The need to create surveillance systems that go beyond data release and generate useful, relevant, and accessible information to make appropriate decisions has been widely recognized. To reach this goal, the design and implementation of surveillance systems should consider not only technical issues but aspects that guarantee their sustainability and utility and, more important, the utilization of surveillance data for resource allocation and planning of health programs and interventions. Until now, key issues, such as political will, community involvement, local structures, decision-making processes, and accountability in surveillance outcomes, have been neglected.

For many years we have faced the same problems, all against the backdrop of an epidemiological mosaic where infectious and communicable diseases coexist, with limited capacity to conduct surveillance, low priority given to data by decision makers, and limited utilization of information, among other issues.

Technical, management, and political approaches involving new partnerships, new ways to involve different stakeholders in the process, new methods and tools, and ways to overcome resource restrictions and improve surveillance effectiveness must be devised.
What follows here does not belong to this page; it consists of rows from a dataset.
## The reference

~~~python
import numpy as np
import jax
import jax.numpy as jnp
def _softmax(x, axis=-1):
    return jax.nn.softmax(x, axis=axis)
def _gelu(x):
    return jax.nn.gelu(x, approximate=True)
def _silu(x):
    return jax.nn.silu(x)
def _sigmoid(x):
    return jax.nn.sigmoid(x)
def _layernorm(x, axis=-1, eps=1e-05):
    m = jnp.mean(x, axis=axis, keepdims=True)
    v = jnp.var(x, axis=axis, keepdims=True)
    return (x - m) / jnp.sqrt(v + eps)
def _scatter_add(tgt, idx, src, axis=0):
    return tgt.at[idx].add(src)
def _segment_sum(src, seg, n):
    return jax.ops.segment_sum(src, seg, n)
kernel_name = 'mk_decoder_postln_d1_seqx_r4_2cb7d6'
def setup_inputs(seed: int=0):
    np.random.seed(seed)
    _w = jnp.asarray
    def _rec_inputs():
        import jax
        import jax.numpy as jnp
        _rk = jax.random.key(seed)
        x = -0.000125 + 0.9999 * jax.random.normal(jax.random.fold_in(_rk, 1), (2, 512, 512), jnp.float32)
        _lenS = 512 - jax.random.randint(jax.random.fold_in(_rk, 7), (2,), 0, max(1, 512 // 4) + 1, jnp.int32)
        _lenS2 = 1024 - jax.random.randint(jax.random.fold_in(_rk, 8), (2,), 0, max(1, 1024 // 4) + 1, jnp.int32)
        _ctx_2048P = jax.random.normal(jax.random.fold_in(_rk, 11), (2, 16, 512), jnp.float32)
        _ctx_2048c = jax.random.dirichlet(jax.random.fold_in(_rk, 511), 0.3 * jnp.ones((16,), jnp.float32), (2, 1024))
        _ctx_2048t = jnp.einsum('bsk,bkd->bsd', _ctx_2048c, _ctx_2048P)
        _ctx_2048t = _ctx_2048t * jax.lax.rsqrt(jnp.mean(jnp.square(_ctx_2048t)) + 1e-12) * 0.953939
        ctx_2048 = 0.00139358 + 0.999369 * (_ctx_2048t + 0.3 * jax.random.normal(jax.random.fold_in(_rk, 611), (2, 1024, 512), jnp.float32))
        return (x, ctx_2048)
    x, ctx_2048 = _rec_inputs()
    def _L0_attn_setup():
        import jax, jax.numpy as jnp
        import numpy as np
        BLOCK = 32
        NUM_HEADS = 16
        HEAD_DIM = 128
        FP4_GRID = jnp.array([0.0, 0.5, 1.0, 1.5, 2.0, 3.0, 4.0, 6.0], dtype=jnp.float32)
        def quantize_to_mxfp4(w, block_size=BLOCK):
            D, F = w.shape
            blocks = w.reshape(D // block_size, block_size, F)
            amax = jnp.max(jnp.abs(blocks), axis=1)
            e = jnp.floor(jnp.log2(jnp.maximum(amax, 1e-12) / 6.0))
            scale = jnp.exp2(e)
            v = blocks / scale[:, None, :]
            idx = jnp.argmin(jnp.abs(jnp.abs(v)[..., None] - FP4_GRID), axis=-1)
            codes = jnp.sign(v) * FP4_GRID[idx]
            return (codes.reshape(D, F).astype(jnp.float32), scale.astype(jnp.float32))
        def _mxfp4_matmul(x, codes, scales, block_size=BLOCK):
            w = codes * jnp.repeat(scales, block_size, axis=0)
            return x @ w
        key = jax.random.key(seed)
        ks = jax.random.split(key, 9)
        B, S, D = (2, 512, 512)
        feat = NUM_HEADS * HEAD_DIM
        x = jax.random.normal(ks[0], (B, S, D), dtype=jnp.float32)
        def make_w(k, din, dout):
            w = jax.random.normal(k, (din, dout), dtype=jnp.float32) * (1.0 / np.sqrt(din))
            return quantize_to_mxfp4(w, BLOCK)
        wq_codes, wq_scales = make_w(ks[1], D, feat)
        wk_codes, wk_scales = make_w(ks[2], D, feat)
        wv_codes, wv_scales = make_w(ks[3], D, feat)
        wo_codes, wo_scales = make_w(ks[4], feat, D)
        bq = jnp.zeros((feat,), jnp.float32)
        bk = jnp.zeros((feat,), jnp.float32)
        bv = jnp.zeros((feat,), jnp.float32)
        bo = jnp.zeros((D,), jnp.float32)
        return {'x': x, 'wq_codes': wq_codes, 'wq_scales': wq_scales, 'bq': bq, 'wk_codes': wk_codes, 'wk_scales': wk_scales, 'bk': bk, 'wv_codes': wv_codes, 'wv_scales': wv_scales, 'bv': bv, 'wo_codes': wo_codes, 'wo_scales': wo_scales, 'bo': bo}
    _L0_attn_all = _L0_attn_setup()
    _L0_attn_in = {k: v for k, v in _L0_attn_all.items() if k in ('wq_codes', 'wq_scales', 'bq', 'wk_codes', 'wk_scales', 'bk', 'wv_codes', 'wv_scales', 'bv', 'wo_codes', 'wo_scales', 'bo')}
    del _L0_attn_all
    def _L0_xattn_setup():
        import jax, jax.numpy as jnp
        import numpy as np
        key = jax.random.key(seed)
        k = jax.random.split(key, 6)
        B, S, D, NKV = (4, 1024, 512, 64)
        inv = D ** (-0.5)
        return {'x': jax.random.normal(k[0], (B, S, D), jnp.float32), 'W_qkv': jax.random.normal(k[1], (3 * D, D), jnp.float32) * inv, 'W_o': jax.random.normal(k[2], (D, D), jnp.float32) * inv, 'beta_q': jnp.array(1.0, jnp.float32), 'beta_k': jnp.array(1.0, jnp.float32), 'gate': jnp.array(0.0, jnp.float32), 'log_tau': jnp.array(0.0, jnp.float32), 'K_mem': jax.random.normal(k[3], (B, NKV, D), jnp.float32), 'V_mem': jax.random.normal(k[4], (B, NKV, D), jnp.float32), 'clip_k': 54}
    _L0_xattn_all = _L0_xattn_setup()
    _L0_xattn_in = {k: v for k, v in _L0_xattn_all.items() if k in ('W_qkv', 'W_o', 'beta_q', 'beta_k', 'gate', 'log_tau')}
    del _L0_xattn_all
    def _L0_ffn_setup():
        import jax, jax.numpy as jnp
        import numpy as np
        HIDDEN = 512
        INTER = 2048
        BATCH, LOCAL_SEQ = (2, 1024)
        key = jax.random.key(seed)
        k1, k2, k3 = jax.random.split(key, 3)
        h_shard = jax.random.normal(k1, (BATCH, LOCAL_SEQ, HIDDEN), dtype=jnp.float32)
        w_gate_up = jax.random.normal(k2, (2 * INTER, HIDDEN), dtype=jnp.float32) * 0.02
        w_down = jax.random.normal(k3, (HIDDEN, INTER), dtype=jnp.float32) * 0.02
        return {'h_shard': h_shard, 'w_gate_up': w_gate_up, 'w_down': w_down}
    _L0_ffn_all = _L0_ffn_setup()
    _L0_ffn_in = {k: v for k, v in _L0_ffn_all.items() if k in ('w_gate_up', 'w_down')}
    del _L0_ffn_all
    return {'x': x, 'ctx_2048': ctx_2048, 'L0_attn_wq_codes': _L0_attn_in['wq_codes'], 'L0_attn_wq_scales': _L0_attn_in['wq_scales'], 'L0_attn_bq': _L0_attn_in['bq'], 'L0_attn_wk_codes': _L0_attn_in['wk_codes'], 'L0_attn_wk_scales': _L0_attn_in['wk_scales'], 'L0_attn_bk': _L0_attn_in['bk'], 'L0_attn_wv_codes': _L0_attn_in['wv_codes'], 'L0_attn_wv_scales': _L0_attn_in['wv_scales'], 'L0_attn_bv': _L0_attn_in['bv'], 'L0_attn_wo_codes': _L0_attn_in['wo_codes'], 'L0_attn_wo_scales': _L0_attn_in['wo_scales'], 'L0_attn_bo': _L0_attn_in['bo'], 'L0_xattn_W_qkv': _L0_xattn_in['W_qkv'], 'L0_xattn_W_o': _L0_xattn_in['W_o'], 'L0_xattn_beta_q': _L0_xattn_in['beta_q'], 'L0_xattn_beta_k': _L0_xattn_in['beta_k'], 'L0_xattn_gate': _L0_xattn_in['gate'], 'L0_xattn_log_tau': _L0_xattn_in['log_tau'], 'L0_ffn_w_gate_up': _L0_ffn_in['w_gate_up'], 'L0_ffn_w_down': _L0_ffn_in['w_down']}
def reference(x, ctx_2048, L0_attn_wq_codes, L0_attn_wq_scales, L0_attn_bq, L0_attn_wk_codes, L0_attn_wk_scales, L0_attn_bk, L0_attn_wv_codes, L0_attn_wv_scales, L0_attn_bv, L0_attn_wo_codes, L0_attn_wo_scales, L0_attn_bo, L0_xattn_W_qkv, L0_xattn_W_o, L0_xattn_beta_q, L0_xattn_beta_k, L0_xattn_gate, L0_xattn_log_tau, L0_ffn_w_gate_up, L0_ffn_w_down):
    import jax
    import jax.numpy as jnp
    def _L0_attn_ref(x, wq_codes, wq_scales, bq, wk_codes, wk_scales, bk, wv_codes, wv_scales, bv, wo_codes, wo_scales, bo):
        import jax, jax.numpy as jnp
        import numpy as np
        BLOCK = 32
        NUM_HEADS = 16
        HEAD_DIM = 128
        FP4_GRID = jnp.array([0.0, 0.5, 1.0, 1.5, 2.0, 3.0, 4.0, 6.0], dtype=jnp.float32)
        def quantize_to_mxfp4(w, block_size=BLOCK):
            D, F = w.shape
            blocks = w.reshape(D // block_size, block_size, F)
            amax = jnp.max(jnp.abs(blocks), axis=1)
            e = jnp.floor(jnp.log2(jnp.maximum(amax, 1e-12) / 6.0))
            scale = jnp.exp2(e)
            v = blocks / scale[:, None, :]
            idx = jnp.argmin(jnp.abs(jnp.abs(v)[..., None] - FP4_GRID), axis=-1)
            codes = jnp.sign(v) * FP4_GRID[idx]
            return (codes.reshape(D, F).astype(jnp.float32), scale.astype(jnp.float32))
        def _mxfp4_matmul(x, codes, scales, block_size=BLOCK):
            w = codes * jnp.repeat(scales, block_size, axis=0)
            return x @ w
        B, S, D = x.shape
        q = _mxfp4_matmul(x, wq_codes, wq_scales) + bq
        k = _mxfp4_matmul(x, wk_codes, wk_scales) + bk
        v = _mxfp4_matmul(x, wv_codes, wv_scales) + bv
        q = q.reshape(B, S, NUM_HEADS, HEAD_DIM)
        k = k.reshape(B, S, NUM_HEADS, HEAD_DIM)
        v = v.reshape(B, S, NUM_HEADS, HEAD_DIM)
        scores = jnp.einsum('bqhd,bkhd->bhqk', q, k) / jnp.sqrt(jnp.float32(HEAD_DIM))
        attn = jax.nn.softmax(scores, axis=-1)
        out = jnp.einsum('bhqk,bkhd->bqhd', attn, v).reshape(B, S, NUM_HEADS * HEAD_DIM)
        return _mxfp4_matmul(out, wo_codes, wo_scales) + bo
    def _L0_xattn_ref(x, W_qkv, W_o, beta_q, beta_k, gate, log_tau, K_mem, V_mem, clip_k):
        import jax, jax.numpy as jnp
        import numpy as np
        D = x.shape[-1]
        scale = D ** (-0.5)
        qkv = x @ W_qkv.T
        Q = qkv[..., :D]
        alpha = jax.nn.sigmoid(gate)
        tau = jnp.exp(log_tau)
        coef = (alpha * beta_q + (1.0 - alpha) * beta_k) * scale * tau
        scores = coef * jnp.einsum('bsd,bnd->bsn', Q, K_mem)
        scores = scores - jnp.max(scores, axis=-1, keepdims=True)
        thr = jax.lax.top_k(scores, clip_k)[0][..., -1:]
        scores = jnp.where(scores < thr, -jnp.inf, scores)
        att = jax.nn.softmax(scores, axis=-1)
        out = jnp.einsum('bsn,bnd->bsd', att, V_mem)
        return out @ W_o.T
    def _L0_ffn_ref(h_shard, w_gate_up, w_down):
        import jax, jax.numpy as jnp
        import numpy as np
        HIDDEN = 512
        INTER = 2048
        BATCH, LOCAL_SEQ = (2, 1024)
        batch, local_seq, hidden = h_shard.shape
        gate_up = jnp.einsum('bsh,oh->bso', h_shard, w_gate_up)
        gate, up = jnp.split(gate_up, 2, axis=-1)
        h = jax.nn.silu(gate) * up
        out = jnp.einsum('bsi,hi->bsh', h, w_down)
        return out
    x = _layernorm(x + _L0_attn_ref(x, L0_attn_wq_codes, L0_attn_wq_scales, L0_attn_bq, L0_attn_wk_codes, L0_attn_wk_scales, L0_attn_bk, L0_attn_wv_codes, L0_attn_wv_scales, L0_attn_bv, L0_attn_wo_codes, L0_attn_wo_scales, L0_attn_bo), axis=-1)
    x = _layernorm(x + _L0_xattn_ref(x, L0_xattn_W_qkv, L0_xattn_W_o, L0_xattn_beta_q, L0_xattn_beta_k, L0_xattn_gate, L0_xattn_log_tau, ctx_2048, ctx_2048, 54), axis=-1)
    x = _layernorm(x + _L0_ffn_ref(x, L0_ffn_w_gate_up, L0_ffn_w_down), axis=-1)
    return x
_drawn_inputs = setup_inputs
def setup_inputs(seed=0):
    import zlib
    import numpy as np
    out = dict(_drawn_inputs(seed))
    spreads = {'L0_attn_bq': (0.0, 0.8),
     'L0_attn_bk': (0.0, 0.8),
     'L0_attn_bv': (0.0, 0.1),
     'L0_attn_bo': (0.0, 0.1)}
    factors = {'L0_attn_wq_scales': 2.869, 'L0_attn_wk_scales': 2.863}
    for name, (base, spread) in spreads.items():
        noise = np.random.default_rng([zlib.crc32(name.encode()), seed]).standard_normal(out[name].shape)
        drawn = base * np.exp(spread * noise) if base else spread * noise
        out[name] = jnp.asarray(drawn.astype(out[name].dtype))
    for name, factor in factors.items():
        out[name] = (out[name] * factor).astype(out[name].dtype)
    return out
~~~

An alternative approach has been suggested to meet the aforementioned problems and to make surveillance socially responsible, relevant, and effective, not only for reporting but also for its contribution to producing and sustaining health changes. In this chapter, the vision, strategies, methods, tools, and results of a community-based surveillance system are presented. Three aspects are addressed: the context in which the surveillance is applied, the theory supporting the surveillance system, and the perspectives, goals, solutions, and lessons learned from previous experience.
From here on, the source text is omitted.